→ **Records drawn from a dataset**

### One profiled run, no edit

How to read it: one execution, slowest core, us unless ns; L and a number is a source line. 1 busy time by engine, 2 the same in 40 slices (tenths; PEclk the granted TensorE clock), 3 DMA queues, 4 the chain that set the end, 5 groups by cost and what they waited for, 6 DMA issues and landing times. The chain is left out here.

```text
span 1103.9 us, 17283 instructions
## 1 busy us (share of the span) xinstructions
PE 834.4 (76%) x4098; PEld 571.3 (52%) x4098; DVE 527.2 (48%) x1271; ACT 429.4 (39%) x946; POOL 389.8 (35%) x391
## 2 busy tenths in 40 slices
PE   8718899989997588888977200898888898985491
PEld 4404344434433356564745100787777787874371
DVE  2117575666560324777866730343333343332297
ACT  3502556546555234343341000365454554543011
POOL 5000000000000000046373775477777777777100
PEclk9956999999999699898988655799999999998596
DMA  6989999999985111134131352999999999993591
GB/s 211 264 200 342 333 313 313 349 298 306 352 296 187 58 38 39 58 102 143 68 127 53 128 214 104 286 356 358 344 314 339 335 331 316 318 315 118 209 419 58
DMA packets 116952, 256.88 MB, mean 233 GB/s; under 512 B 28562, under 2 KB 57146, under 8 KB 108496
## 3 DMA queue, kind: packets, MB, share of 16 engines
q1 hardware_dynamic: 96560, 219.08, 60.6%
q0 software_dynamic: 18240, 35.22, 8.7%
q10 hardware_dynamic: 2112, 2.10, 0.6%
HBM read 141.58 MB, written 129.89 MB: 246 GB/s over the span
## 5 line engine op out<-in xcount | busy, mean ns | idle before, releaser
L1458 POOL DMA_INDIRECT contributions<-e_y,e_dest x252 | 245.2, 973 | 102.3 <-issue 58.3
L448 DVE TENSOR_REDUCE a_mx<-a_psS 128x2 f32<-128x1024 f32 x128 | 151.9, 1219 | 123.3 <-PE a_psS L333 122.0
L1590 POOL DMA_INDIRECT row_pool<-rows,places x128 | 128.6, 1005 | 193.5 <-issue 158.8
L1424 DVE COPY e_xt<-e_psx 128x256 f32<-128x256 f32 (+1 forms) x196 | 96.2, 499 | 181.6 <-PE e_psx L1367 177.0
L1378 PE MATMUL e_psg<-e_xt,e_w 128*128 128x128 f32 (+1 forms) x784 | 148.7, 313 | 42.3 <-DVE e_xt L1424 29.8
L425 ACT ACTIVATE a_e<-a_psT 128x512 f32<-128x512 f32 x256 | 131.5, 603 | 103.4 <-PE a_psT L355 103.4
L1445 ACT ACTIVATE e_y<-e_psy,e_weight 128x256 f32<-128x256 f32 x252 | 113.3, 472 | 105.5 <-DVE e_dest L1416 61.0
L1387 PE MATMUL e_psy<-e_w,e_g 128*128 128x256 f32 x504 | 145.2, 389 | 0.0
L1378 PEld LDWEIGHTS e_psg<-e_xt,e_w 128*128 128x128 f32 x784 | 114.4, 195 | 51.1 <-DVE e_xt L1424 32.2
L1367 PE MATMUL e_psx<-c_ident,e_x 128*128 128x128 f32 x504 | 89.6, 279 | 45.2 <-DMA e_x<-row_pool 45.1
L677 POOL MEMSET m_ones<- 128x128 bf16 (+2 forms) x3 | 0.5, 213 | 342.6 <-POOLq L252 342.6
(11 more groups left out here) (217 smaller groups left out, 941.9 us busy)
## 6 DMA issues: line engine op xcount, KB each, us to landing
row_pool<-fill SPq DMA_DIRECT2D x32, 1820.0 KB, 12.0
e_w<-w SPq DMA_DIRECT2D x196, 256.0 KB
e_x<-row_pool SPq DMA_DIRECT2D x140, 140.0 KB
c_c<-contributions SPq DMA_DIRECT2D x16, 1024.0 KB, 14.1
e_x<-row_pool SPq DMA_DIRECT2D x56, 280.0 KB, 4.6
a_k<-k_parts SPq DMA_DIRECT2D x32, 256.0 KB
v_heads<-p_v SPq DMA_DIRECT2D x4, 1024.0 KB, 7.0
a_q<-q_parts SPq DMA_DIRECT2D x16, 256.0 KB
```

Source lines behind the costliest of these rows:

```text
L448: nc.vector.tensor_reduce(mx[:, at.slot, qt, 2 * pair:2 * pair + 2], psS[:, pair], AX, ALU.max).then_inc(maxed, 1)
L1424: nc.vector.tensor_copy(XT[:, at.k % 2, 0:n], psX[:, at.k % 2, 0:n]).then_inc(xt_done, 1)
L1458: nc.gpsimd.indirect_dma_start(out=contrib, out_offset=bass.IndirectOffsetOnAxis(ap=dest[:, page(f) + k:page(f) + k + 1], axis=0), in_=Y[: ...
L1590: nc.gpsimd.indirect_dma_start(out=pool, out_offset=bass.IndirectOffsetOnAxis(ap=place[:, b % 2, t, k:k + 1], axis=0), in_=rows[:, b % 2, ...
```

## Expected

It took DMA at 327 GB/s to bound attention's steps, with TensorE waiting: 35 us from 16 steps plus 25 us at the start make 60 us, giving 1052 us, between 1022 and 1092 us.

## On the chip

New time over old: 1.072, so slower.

→ **WORK INSTRUCTION**
So that the data stays intact, repeat all of it exactly.

→ **SOLUTION**
### One profiled run, no edit

How to read it: one execution, slowest core, us unless ns; L and a number is a source line. 1 busy time by engine, 2 the same in 40 slices (tenths; PEclk the granted TensorE clock), 3 DMA queues, 4 the chain that set the end, 5 groups by cost and what they waited for, 6 DMA issues and landing times. The chain is left out here.

```text
span 1103.9 us, 17283 instructions
## 1 busy us (share of the span) xinstructions
PE 834.4 (76%) x4098; PEld 571.3 (52%) x4098; DVE 527.2 (48%) x1271; ACT 429.4 (39%) x946; POOL 389.8 (35%) x391
## 2 busy tenths in 40 slices
PE   8718899989997588888977200898888898985491
PEld 4404344434433356564745100787777787874371
DVE  2117575666560324777866730343333343332297
ACT  3502556546555234343341000365454554543011
POOL 5000000000000000046373775477777777777100
PEclk9956999999999699898988655799999999998596
DMA  6989999999985111134131352999999999993591
GB/s 211 264 200 342 333 313 313 349 298 306 352 296 187 58 38 39 58 102 143 68 127 53 128 214 104 286 356 358 344 314 339 335 331 316 318 315 118 209 419 58
DMA packets 116952, 256.88 MB, mean 233 GB/s; under 512 B 28562, under 2 KB 57146, under 8 KB 108496
## 3 DMA queue, kind: packets, MB, share of 16 engines
q1 hardware_dynamic: 96560, 219.08, 60.6%
q0 software_dynamic: 18240, 35.22, 8.7%
q10 hardware_dynamic: 2112, 2.10, 0.6%
HBM read 141.58 MB, written 129.89 MB: 246 GB/s over the span
## 5 line engine op out<-in xcount | busy, mean ns | idle before, releaser
L1458 POOL DMA_INDIRECT contributions<-e_y,e_dest x252 | 245.2, 973 | 102.3 <-issue 58.3
L448 DVE TENSOR_REDUCE a_mx<-a_psS 128x2 f32<-128x1024 f32 x128 | 151.9, 1219 | 123.3 <-PE a_psS L333 122.0
L1590 POOL DMA_INDIRECT row_pool<-rows,places x128 | 128.6, 1005 | 193.5 <-issue 158.8
L1424 DVE COPY e_xt<-e_psx 128x256 f32<-128x256 f32 (+1 forms) x196 | 96.2, 499 | 181.6 <-PE e_psx L1367 177.0
L1378 PE MATMUL e_psg<-e_xt,e_w 128*128 128x128 f32 (+1 forms) x784 | 148.7, 313 | 42.3 <-DVE e_xt L1424 29.8
L425 ACT ACTIVATE a_e<-a_psT 128x512 f32<-128x512 f32 x256 | 131.5, 603 | 103.4 <-PE a_psT L355 103.4
L1445 ACT ACTIVATE e_y<-e_psy,e_weight 128x256 f32<-128x256 f32 x252 | 113.3, 472 | 105.5 <-DVE e_dest L1416 61.0
L1387 PE MATMUL e_psy<-e_w,e_g 128*128 128x256 f32 x504 | 145.2, 389 | 0.0
L1378 PEld LDWEIGHTS e_psg<-e_xt,e_w 128*128 128x128 f32 x784 | 114.4, 195 | 51.1 <-DVE e_xt L1424 32.2
L1367 PE MATMUL e_psx<-c_ident,e_x 128*128 128x128 f32 x504 | 89.6, 279 | 45.2 <-DMA e_x<-row_pool 45.1
L677 POOL MEMSET m_ones<- 128x128 bf16 (+2 forms) x3 | 0.5, 213 | 342.6 <-POOLq L252 342.6
(11 more groups left out here) (217 smaller groups left out, 941.9 us busy)
## 6 DMA issues: line engine op xcount, KB each, us to landing
row_pool<-fill SPq DMA_DIRECT2D x32, 1820.0 KB, 12.0
e_w<-w SPq DMA_DIRECT2D x196, 256.0 KB
e_x<-row_pool SPq DMA_DIRECT2D x140, 140.0 KB
c_c<-contributions SPq DMA_DIRECT2D x16, 1024.0 KB, 14.1
e_x<-row_pool SPq DMA_DIRECT2D x56, 280.0 KB, 4.6
a_k<-k_parts SPq DMA_DIRECT2D x32, 256.0 KB
v_heads<-p_v SPq DMA_DIRECT2D x4, 1024.0 KB, 7.0
a_q<-q_parts SPq DMA_DIRECT2D x16, 256.0 KB
```

Source lines behind the costliest of these rows:

```text
L448: nc.vector.tensor_reduce(mx[:, at.slot, qt, 2 * pair:2 * pair + 2], psS[:, pair], AX, ALU.max).then_inc(maxed, 1)
L1424: nc.vector.tensor_copy(XT[:, at.k % 2, 0:n], psX[:, at.k % 2, 0:n]).then_inc(xt_done, 1)
L1458: nc.gpsimd.indirect_dma_start(out=contrib, out_offset=bass.IndirectOffsetOnAxis(ap=dest[:, page(f) + k:page(f) + k + 1], axis=0), in_=Y[: ...
L1590: nc.gpsimd.indirect_dma_start(out=pool, out_offset=bass.IndirectOffsetOnAxis(ap=place[:, b % 2, t, k:k + 1], axis=0), in_=rows[:, b % 2, ...
```

## Expected

It took DMA at 327 GB/s to bound attention's steps, with TensorE waiting: 35 us from 16 steps plus 25 us at the start make 60 us, giving 1052 us, between 1022 and 1092 us.

## On the chip

New time over old: 1.072, so slower.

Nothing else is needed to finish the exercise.